Le restaurant, situé dans le quartier des divertissements de Toronto, n’a eu aucun problème à trouver du personnel avant la pandémie désireux de travailler dans le quartier animé.

« Nous avons toujours eu des gens qui venaient, des CV qui arrivaient », a déclaré Pankova.

Mais ce sont des temps différents. Alors que les restaurants de l’Ontario se préparent à rouvrir les patios le 11 juin, la concurrence pour le personnel s’intensifie. Cibo a tenu son tout premier salon de l’emploi la semaine dernière, après la levée de l’ordonnance de maintien à domicile de l’Ontario. Les entretiens ont été espacés dans le temps et distanciés physiquement au restaurant vide.

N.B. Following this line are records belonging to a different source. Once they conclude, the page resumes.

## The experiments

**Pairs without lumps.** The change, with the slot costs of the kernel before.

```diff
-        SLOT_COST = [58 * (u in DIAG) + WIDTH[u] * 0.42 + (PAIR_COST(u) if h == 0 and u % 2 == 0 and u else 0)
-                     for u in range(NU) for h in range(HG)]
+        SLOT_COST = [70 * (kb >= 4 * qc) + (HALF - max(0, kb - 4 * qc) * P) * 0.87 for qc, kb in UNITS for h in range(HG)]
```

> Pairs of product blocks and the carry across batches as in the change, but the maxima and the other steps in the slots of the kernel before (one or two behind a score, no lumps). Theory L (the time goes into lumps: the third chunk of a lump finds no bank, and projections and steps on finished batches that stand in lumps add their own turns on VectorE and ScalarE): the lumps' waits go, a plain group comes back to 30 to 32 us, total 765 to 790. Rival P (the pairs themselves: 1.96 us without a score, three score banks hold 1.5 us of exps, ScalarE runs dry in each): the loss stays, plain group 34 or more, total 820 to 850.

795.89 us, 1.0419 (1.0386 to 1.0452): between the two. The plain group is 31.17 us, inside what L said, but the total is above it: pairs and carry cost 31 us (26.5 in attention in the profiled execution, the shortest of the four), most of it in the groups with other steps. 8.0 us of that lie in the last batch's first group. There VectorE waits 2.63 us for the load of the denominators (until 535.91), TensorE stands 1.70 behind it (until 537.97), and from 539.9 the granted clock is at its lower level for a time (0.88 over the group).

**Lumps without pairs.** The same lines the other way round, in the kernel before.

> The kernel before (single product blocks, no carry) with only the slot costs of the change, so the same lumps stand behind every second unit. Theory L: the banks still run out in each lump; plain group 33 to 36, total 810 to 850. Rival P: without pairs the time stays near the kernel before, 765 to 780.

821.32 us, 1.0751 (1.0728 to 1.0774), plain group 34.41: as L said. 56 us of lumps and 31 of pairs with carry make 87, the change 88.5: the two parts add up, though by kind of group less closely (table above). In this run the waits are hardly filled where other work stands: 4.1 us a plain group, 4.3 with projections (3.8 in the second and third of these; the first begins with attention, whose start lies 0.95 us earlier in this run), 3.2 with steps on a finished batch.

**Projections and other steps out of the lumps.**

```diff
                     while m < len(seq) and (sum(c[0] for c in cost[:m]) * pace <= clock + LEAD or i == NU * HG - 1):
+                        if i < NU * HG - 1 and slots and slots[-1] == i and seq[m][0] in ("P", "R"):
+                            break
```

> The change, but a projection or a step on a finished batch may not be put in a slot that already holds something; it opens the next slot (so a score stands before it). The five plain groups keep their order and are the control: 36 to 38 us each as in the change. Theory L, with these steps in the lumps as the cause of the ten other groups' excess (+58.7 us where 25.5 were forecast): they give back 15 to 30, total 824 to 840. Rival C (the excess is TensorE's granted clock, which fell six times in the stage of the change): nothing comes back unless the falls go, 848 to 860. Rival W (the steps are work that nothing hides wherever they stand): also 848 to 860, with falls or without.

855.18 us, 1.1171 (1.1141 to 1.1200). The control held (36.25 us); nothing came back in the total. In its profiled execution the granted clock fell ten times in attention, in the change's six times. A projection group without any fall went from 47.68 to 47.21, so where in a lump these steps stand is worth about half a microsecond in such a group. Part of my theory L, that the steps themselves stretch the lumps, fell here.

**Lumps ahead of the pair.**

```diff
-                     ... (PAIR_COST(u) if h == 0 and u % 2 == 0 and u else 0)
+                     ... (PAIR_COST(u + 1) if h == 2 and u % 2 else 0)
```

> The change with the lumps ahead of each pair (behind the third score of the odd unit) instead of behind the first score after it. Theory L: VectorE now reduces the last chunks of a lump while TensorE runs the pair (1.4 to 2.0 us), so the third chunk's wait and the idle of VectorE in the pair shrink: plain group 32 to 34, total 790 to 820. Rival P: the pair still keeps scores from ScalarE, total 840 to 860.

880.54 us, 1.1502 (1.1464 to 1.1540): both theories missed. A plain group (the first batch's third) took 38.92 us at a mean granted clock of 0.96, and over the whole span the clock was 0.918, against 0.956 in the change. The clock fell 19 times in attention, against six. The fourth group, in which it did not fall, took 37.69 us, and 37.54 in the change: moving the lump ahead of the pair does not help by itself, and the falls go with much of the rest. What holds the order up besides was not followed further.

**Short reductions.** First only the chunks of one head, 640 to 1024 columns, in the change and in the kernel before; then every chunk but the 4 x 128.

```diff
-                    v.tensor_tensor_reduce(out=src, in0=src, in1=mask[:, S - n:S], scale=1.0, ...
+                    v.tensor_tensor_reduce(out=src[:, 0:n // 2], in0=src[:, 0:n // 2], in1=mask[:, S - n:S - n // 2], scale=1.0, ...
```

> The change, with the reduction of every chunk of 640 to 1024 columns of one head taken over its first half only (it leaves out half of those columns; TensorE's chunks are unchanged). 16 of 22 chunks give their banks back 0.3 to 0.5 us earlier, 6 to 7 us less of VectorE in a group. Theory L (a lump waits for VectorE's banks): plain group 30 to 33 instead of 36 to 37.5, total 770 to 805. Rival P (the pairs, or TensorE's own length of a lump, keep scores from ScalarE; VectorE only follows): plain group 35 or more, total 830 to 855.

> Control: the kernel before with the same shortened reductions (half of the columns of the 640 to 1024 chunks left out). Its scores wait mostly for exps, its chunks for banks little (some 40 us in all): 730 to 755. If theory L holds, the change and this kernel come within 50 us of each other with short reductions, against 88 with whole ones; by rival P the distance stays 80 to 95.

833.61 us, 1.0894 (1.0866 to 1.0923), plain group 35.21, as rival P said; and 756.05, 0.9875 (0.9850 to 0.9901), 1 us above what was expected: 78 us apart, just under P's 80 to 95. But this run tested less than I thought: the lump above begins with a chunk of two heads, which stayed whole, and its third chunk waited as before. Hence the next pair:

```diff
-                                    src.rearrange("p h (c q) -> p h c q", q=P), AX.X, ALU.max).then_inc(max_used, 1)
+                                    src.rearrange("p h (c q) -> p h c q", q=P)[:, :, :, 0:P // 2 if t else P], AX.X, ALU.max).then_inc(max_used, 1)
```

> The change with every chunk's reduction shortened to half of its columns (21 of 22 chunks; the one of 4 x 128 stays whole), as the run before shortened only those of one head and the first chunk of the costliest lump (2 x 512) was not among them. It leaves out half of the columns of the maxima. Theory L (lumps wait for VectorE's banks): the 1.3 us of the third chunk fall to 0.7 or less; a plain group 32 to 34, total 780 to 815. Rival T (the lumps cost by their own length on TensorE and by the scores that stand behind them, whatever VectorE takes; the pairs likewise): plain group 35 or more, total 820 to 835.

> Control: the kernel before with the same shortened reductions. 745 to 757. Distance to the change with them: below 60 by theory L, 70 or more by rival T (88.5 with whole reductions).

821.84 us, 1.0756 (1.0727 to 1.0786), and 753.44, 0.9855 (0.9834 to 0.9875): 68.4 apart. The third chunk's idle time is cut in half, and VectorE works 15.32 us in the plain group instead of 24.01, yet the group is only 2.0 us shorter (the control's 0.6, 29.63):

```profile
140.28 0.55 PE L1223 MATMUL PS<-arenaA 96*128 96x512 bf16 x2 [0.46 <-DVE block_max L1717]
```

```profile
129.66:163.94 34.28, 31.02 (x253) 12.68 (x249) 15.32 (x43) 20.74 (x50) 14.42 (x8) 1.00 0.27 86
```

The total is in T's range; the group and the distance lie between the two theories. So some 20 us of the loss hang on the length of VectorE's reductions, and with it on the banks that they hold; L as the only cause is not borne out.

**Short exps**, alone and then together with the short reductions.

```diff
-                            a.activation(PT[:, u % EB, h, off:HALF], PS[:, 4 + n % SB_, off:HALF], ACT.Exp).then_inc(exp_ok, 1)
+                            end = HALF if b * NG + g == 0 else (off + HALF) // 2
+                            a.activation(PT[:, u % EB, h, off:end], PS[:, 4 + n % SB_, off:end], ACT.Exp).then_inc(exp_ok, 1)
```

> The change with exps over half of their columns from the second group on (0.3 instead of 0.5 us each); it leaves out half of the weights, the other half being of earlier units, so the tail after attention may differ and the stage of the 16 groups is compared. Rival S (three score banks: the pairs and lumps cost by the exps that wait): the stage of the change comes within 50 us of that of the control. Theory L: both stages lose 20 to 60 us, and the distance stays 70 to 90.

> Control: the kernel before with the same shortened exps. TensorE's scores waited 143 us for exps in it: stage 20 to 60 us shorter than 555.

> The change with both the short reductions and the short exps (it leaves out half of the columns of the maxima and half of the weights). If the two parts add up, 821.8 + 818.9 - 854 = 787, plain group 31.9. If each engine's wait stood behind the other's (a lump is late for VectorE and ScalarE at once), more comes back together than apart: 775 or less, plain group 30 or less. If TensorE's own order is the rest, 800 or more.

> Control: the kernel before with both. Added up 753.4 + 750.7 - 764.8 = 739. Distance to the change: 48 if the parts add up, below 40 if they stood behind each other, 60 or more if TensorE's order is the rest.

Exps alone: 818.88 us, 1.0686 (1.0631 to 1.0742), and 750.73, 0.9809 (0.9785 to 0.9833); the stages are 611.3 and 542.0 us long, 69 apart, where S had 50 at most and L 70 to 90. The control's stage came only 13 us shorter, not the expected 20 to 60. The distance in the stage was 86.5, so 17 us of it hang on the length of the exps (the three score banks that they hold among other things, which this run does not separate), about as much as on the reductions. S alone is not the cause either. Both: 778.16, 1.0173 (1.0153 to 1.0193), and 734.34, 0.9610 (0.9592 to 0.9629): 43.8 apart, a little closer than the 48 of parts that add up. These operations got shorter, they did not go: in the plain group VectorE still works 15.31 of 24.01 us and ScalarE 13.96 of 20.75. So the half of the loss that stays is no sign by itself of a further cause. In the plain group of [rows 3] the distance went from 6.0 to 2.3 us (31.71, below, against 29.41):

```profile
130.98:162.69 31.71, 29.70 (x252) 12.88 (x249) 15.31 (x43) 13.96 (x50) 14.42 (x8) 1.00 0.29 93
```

Les personnes interrogées ont été informées sur place si elles obtenaient le poste.

« Si vous aimez quelqu’un… nous devons l’embaucher tout de suite », a déclaré Pankova.

REGARDER | La quête pour trouver le personnel du restaurant :

La directrice générale du Cibo Wine Bar, Lora Pankova, a organisé un salon de l’emploi dans l’espoir d’embaucher des dizaines de personnes expérimentées le plus rapidement possible. 0:25

En mai, il y avait encore 364 000 personnes de moins à travailler dans le secteur de l’hébergement et de la restauration par rapport à février 2020, selon l’enquête sur la population active de Statistique Canada. Les économistes s’attendent à ce que bon nombre des postes perdus reviendront à mesure que les restrictions seront levées, mais les remplir est le nouveau défi.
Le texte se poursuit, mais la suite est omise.